**Task goal**
Pull each line containing "from" out of the data and copy it.

**Extracted data entries**
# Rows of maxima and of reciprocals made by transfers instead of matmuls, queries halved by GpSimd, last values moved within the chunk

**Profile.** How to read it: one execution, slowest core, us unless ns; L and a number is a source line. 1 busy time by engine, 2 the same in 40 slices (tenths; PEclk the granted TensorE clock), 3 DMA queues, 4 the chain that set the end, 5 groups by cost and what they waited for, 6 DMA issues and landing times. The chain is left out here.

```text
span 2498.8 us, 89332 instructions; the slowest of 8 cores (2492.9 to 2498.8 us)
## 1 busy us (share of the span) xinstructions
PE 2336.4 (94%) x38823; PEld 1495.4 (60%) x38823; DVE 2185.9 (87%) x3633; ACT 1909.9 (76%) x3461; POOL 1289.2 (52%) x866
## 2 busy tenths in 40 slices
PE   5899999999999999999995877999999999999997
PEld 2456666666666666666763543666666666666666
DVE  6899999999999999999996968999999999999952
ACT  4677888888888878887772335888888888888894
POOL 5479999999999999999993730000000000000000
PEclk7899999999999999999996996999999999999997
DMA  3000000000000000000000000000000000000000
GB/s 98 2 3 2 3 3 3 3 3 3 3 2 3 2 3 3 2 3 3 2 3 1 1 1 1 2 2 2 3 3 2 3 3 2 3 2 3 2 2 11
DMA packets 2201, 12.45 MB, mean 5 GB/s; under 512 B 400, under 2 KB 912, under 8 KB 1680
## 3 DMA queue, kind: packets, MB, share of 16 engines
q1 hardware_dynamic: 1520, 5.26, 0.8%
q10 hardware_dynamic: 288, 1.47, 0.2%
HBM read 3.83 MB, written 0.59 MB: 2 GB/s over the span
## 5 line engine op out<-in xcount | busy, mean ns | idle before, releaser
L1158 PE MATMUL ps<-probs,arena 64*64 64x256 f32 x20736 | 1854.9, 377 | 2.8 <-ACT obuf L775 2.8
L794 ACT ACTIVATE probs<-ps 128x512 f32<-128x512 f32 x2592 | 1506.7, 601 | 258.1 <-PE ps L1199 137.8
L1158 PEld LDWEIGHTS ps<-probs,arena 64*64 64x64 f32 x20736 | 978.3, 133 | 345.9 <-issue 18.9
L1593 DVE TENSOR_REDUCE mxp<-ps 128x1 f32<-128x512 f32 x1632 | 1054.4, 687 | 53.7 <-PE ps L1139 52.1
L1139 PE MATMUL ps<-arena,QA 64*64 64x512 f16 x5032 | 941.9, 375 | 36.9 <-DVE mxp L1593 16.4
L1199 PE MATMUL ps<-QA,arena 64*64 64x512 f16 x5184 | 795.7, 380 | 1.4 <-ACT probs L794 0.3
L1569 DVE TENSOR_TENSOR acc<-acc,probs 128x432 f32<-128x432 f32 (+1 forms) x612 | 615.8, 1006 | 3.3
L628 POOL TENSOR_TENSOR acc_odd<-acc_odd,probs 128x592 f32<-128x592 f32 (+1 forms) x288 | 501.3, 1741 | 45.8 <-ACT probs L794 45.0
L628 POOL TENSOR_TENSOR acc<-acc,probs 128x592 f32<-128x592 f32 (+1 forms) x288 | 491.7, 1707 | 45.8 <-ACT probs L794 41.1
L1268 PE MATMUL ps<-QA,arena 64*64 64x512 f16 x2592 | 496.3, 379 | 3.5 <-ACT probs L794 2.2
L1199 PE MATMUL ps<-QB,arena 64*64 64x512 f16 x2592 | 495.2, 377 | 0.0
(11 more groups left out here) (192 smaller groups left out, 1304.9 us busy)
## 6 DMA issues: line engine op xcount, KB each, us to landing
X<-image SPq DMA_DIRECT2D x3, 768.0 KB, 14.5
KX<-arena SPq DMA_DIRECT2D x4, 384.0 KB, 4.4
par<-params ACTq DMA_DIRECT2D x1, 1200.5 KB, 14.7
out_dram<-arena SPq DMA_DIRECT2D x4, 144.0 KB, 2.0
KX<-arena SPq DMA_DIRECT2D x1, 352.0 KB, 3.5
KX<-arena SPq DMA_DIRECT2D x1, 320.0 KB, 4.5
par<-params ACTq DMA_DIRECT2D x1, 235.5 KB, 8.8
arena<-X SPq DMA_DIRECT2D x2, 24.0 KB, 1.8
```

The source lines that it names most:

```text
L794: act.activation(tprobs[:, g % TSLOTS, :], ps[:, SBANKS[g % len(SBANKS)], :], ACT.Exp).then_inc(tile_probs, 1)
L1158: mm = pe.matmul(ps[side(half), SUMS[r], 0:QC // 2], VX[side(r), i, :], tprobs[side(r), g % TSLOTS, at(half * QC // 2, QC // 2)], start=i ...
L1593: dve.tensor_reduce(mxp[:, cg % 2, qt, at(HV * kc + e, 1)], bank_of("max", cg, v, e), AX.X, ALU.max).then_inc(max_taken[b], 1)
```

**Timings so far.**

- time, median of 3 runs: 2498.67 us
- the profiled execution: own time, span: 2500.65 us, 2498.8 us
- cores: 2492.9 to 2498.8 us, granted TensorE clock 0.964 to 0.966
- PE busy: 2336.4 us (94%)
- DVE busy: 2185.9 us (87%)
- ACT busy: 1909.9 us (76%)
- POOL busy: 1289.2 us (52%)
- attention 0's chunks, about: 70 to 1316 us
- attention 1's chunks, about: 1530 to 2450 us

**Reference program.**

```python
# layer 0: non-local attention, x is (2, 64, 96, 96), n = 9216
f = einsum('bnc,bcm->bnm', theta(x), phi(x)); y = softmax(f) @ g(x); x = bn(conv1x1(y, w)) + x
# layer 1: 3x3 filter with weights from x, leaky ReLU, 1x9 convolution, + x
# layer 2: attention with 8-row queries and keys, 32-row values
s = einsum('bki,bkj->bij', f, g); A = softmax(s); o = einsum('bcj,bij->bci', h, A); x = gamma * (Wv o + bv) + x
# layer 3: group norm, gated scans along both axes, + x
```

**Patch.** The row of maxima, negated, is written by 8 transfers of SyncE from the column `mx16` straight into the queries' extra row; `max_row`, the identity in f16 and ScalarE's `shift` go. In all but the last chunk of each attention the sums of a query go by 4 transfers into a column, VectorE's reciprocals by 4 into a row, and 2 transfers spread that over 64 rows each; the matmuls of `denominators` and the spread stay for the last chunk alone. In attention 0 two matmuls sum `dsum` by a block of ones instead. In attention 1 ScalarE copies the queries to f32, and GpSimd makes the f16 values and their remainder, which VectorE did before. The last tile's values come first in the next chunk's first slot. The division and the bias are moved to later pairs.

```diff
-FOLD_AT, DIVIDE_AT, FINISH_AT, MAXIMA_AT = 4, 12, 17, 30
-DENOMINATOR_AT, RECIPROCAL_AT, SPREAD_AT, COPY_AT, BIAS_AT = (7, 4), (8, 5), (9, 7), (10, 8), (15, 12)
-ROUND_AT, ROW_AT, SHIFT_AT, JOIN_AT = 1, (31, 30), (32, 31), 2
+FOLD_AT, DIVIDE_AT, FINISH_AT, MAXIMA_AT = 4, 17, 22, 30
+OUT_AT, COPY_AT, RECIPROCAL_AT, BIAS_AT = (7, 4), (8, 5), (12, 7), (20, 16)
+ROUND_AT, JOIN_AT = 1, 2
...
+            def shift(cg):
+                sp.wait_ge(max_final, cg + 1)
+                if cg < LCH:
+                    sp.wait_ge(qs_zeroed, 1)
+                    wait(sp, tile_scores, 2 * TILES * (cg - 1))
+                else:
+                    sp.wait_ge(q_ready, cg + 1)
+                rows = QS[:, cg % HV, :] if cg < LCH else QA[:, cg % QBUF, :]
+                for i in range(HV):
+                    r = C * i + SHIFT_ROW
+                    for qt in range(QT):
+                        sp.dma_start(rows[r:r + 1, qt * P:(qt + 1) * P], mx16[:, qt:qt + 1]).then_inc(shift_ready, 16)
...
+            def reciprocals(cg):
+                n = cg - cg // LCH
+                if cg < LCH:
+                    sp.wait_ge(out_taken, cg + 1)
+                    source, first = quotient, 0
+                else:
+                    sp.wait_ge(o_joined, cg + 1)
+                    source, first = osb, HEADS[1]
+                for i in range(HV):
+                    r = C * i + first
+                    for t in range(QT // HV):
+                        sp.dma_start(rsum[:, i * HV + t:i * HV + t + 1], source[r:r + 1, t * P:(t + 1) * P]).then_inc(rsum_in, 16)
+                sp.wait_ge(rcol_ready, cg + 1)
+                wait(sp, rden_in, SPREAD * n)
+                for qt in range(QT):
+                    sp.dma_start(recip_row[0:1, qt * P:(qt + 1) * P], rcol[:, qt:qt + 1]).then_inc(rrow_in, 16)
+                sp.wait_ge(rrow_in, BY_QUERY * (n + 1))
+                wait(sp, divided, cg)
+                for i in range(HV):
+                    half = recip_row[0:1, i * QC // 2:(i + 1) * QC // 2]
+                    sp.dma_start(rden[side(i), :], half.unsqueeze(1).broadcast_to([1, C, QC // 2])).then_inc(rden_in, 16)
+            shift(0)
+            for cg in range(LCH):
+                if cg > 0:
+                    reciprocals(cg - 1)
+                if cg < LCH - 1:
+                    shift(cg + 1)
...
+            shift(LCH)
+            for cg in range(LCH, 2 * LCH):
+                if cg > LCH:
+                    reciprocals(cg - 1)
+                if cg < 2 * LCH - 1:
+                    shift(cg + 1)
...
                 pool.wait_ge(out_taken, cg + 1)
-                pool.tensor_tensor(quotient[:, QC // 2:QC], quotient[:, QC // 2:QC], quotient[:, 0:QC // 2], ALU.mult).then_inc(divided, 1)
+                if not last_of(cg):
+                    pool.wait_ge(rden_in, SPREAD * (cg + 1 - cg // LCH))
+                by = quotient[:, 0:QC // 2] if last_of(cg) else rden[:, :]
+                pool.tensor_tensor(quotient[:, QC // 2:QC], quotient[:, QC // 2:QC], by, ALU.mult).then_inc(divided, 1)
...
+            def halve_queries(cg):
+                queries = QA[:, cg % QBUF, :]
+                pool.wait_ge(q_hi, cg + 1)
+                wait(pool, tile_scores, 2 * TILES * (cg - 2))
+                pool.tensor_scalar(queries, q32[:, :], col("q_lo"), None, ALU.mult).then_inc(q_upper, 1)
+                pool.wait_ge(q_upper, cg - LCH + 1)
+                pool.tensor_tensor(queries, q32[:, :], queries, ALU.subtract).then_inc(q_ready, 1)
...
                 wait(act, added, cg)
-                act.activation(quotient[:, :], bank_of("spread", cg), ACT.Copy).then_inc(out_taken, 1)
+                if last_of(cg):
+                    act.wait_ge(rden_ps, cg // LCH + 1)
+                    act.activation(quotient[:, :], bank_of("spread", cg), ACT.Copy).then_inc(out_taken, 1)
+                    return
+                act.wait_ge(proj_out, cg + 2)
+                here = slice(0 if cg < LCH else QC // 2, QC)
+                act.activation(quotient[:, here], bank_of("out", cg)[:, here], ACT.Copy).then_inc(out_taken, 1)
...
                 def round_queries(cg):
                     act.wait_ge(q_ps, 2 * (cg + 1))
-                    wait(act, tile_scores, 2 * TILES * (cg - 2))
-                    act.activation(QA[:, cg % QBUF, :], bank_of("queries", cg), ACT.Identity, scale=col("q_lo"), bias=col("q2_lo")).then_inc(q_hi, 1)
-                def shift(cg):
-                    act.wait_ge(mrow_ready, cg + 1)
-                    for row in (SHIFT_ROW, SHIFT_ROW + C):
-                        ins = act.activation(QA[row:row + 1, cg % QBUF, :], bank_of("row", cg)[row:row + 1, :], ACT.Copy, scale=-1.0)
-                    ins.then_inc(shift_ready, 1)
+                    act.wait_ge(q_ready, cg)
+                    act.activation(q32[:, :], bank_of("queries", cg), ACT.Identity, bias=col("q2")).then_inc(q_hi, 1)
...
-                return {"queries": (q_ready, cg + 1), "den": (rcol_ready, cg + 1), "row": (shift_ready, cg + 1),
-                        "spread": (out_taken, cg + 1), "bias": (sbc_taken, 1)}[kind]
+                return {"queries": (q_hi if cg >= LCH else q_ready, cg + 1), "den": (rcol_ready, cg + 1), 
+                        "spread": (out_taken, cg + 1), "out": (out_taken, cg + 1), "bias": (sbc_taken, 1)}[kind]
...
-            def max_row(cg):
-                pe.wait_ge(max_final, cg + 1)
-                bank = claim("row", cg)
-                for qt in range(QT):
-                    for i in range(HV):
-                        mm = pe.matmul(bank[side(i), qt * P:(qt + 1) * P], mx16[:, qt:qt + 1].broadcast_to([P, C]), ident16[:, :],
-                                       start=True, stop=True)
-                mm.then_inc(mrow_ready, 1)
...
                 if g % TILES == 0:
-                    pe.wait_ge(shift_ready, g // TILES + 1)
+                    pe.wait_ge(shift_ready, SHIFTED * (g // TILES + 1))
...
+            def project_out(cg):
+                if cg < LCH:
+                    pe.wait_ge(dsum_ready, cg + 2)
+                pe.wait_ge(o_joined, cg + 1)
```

**Reply**
# layer 1: 3x3 filter with weights from x, leaky ReLU, 1x9 convolution, + x
**Patch.** The row of maxima, negated, is written by 8 transfers of SyncE from the column `mx16` straight into the queries' extra row; `max_row`, the identity in f16 and ScalarE's `shift` go. In all but the last chunk of each attention the sums of a query go by 4 transfers into a column, VectorE's reciprocals by 4 into a row, and 2 transfers spread that over 64 rows each; the matmuls of `denominators` and the spread stay for the last chunk alone. In attention 0 two matmuls sum `dsum` by a block of ones instead. In attention 1 ScalarE copies the queries to f32, and GpSimd makes the f16 values and their remainder, which VectorE did before. The last tile's values come first in the next chunk's first slot. The division and the bias are moved to later pairs.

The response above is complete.